I looked at the events. Was this really a security issue or more a “that’s cute” kind of thing? Most events were uninteresting. But one caught my eye. It was a call to events:PutTarget. The CloudTrail event included the payload. I’ve highlighted the noteworthy part.

In order to reinvoke the function a minute later with the same payload, we established earlier that the target was created with a constant JSON input. That input includes credentials for a role in the customer’s account. Multiple (all?) customers are serviced by the AWS-managed account. So I could see credentials for other AWS customers using resource providers. They might be using it without realising: AWS are using this pattern for first-party types - I saw AWS::WAFv2::RuleGroup fly by in the logs.

Responsible disclosure and rapid remediation

That afternoon I reported the issue to the AWS security team. They got back to me within 9 hours. They asked for some clarification (fair, I was a bit frazzled when I wrote the first email!) and any reproduction steps I could provide. Given I’d slapped together a very manual proof-of-concept, I set about creating a more useful reproduction for them.

The CloudFormation service team also reached out to me. They indicated that they had actually already caught this internally and a fix was underway. A few days later on January 25th, they told me that a fix had been deployed to a couple of regions and asked if I could try again. A few minutes later, I got a follow up from the AWS security team with the same request - things move surprisingly quickly at AWS!

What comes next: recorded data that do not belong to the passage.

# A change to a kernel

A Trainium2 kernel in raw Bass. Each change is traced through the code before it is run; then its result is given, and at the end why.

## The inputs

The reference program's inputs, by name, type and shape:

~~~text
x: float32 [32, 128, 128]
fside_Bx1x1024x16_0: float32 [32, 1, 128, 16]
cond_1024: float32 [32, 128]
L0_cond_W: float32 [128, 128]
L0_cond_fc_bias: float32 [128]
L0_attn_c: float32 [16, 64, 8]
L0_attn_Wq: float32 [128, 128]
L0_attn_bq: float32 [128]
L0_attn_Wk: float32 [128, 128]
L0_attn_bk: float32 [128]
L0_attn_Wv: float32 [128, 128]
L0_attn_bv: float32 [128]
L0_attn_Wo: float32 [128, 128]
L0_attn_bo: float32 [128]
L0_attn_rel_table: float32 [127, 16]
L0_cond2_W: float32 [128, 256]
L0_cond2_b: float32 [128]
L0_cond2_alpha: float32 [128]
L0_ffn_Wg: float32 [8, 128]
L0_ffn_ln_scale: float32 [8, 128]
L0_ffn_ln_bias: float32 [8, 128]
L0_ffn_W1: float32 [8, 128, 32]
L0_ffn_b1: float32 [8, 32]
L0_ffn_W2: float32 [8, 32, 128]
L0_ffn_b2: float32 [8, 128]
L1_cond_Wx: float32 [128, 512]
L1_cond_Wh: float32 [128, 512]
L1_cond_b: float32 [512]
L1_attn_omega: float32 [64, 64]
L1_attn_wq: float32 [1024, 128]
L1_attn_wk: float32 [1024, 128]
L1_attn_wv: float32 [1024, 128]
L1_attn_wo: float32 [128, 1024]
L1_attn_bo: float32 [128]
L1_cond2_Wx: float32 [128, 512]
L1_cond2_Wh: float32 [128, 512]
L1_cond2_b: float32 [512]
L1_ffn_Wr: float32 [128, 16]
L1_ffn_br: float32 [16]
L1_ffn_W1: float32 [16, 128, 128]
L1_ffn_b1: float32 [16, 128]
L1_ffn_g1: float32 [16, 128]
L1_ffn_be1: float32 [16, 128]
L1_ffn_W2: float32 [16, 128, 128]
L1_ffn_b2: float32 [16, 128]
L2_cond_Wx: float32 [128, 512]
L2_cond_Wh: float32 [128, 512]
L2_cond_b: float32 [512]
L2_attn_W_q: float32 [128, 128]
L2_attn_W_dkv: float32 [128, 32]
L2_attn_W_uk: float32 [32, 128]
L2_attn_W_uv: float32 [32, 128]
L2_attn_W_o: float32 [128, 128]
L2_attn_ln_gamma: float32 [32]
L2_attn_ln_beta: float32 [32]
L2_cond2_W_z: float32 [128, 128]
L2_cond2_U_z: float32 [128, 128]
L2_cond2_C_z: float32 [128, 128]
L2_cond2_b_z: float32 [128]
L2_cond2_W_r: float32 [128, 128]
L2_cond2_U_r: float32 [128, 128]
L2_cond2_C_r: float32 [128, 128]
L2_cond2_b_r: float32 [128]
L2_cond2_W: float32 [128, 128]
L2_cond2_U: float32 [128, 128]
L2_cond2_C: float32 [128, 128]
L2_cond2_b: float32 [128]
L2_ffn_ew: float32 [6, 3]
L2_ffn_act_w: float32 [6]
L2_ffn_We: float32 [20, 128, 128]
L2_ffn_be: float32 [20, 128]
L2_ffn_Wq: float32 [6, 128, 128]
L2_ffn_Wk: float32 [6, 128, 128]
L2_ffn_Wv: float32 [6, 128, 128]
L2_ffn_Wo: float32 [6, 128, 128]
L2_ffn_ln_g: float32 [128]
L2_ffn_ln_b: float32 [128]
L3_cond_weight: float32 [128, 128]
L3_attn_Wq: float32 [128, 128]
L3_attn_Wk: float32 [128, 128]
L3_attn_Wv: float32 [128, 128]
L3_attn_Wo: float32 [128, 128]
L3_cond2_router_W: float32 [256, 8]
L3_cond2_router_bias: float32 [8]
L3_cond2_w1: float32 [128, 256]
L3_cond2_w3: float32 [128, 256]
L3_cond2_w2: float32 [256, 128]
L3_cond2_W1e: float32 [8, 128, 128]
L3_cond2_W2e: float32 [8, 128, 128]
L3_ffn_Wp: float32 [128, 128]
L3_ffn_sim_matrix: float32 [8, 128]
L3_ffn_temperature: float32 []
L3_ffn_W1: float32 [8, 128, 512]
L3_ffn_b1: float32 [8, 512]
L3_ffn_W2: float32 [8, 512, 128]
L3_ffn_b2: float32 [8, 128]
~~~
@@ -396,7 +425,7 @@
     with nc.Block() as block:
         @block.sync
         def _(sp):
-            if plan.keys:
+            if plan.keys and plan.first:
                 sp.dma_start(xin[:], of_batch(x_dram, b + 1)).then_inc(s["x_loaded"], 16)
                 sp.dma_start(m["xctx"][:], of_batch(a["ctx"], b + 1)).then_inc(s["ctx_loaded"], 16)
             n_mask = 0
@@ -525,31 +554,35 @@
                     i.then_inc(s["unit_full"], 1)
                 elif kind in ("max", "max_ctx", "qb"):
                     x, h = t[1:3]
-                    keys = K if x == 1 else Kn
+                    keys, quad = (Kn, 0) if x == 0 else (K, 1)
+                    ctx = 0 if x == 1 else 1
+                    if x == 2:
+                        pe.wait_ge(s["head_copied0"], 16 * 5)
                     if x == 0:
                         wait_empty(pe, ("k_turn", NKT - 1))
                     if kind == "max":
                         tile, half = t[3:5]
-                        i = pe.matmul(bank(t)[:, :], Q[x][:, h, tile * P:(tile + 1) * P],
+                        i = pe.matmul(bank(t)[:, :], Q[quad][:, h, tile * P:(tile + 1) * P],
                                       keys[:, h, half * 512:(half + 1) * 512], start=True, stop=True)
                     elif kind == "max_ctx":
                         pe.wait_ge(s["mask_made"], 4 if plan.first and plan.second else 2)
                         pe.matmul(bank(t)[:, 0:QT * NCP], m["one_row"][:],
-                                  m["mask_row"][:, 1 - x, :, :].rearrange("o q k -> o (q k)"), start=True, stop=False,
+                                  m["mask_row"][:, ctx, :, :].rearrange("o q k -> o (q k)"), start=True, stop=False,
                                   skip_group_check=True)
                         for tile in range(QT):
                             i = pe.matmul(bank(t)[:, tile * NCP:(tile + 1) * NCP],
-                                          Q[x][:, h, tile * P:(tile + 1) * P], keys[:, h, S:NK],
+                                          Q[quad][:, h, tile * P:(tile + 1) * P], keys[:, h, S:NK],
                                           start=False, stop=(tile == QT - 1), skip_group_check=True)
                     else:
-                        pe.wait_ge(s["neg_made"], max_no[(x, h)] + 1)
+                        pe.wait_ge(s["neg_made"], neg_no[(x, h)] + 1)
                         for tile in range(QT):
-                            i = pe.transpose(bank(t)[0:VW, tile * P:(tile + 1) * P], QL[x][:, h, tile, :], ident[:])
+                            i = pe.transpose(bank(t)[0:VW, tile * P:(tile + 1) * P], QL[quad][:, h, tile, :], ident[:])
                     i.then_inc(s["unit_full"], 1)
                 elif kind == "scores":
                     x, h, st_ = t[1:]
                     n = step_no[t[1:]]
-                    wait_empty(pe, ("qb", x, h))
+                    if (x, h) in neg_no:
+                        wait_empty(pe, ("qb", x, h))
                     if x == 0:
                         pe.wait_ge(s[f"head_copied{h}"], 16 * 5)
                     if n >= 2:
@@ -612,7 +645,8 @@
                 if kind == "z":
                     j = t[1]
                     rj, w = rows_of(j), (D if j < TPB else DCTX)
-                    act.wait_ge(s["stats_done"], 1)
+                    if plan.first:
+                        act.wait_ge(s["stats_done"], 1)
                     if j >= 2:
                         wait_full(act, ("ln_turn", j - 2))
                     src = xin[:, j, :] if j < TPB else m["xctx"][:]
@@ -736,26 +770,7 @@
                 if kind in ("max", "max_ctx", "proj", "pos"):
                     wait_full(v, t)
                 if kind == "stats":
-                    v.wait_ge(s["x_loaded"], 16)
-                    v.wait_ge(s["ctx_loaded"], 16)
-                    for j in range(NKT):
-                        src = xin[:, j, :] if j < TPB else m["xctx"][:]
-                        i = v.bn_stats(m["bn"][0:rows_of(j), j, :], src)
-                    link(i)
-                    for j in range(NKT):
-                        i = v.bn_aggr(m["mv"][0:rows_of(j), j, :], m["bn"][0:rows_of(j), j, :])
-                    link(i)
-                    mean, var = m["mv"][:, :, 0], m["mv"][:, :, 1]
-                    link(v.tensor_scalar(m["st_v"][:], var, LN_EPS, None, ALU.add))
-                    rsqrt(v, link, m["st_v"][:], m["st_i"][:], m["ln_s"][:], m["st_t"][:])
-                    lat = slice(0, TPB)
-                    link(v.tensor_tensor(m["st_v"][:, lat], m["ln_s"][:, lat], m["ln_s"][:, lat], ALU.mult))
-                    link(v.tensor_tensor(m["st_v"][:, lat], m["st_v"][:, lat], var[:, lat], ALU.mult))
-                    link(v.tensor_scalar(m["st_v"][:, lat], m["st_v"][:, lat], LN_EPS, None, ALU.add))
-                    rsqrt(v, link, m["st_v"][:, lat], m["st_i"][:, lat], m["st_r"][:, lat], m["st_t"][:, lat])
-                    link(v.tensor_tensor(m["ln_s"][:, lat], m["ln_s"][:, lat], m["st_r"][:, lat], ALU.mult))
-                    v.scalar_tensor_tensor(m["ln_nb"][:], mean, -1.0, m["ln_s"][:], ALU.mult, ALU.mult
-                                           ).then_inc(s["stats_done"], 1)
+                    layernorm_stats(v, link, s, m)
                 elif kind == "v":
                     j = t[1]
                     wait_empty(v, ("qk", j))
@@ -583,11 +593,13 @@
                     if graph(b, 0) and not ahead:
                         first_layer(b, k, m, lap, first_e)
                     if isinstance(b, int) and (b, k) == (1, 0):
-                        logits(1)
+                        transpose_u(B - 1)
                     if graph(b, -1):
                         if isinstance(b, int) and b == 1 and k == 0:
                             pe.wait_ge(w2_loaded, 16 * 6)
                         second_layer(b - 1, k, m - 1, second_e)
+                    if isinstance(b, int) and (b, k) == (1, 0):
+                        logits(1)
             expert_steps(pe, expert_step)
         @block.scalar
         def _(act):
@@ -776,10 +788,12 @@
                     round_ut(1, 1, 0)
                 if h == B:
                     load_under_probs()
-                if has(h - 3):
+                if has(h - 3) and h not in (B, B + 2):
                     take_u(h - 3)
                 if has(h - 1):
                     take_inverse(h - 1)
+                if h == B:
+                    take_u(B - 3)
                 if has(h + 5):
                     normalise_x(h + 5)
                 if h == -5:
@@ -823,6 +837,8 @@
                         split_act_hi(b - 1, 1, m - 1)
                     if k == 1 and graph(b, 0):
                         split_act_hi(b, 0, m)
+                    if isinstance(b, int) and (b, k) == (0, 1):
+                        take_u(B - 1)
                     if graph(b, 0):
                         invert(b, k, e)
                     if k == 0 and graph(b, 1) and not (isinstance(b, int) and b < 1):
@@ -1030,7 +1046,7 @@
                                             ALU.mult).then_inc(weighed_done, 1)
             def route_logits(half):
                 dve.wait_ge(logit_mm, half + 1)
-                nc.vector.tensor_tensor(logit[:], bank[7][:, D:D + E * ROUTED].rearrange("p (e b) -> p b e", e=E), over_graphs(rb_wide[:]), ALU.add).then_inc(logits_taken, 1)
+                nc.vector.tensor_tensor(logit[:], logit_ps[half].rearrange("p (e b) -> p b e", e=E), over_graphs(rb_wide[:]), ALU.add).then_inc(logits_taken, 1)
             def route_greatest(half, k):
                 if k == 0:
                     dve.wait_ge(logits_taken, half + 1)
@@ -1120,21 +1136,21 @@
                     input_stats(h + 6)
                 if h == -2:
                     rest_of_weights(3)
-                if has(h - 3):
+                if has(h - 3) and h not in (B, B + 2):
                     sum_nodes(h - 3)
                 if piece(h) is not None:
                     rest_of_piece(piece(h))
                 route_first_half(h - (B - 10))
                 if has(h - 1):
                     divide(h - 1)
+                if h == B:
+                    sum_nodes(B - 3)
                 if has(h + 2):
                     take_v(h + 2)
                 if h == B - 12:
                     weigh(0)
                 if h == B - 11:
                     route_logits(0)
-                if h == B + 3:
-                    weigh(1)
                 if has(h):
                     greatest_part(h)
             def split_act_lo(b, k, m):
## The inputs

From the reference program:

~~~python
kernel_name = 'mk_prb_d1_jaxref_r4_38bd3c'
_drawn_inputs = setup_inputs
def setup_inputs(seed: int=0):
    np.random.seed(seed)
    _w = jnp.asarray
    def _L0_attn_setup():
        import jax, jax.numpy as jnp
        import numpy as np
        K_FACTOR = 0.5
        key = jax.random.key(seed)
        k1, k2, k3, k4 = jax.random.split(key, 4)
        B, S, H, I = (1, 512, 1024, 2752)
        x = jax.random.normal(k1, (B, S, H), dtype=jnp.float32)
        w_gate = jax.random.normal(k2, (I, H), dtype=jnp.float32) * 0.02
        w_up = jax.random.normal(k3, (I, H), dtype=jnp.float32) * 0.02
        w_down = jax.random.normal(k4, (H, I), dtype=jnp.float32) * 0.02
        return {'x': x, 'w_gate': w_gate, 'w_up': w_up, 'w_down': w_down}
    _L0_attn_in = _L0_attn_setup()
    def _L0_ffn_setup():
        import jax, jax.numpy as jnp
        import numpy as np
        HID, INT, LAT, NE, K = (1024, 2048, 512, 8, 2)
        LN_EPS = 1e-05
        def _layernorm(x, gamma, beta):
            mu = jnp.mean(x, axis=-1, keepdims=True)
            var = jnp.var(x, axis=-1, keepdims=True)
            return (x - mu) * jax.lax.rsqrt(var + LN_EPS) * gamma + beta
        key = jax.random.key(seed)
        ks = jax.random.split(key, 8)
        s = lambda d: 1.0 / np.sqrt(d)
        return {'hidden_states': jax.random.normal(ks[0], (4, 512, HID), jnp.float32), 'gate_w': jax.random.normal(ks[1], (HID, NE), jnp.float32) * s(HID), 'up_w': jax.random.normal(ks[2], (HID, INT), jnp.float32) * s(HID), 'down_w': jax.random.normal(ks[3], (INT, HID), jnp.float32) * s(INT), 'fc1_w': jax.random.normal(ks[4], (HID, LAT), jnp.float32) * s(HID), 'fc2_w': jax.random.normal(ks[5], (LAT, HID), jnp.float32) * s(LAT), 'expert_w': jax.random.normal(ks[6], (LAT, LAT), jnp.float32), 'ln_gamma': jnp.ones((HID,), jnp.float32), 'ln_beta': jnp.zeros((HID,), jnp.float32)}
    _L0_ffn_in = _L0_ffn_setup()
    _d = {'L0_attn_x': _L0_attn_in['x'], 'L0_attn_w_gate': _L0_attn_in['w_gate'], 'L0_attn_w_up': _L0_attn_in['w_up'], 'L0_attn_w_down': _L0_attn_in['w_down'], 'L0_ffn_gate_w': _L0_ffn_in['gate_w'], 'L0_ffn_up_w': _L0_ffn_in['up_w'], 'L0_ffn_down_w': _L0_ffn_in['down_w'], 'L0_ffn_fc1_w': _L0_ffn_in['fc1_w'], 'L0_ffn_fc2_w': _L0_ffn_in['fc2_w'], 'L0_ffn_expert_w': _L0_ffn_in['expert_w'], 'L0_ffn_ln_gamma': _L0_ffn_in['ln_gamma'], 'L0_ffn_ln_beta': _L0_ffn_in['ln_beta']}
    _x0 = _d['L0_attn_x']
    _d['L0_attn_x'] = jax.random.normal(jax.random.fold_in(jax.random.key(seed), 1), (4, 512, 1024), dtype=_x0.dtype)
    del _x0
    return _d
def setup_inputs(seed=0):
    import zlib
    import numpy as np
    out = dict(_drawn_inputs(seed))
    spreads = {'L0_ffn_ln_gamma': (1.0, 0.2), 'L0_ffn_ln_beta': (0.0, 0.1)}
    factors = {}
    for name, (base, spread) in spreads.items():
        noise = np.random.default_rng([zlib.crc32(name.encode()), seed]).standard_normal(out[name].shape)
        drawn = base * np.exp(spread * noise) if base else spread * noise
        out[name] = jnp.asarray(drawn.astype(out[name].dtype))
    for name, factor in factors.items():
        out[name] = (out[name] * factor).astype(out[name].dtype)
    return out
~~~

I tried again. After creating my rule I got a few events, but it quickly dried up without me even needing to turn it off. I looked through the events recorded. I didn’t see any of those problematic ones before, no matter how many times I tried. I did see this interesting one though:

Clever! They had created an alarm that would trigger whenever a malicious rule was created. This was a solid tactical mitigation. Unfortunately the IAM policy conditions available on events:PutRule weren’t rich enough to block me outright, but this stopped the bleeding. I also noticed the unusual absence of any of the events:PutTarget API call events. I don’t know how they did this as omitting those from CloudTrail/EventBridge isn’t possible for customers’ accounts. I guess AWS have some secret sauce.

Closing out

On January 31st I got a follow up email from AWS Security letting me know that the issue has been resolved.

On June 30th the CloudFormation team released version 2 of the resource provider protocol. It came with a number of benefits, but the change most visible to me was that the platformCredentials field had disappeared. It is no longer necessary as CloudFormation itself handles the reinvocation of the Lambda function.

Finally, on August 26th AWS sent out the following email, gently encouraging people to migrate to the new protocol for resource providers. I wouldn’t be surprised if this was followed by an eventual deprecation of v1.

Thanks

I’d like to thank Ben Kehoe for pointing this out to me in the first place. Without his keen eye and intuition for sensible security, I would have never noticed this. I’d like to thank Ian for being a great sounding board throughout the process. His tweets last year about Lake Formation issues made me feel confident that AWS would respond positively to my email. I’d also like to thank the AWS Security team who made me feel very comfortable both reporting my first issue and that it was being addressed in a thorough and impressively timely fashion. And a second thanks to Ian for motivating me to write my first blog posts in years!